### TASK REQUIREMENTS:
Nothing in the entries may be altered; copy them all exactly.

### SUPPLIED INFORMATION:
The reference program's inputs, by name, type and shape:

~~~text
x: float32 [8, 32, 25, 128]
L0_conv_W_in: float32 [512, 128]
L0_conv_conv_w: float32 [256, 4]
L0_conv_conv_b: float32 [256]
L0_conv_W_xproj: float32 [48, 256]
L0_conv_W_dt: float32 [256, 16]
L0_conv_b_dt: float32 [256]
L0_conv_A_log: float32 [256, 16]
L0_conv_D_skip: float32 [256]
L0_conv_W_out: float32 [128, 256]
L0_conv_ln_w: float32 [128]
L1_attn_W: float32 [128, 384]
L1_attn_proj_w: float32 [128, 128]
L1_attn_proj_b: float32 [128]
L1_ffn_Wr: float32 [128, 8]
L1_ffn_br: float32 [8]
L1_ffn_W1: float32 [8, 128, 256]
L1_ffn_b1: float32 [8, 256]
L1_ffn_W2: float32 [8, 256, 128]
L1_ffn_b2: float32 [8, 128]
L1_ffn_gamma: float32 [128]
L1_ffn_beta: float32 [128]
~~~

### TASK RESULT:
The reference program's inputs, by name, type and shape:

~~~text
x: float32 [8, 32, 25, 128]
L0_conv_W_in: float32 [512, 128]
L0_conv_conv_w: float32 [256, 4]
L0_conv_conv_b: float32 [256]
L0_conv_W_xproj: float32 [48, 256]
L0_conv_W_dt: float32 [256, 16]
L0_conv_b_dt: float32 [256]
L0_conv_A_log: float32 [256, 16]
L0_conv_D_skip: float32 [256]
L0_conv_W_out: float32 [128, 256]
L0_conv_ln_w: float32 [128]
L1_attn_W: float32 [128, 384]
L1_attn_proj_w: float32 [128, 128]
L1_attn_proj_b: float32 [128]
L1_ffn_Wr: float32 [128, 8]
L1_ffn_br: float32 [8]
L1_ffn_W1: float32 [8, 128, 256]
L1_ffn_b1: float32 [8, 256]
L1_ffn_W2: float32 [8, 256, 128]
L1_ffn_b2: float32 [8, 128]
L1_ffn_gamma: float32 [128]
L1_ffn_beta: float32 [128]
~~~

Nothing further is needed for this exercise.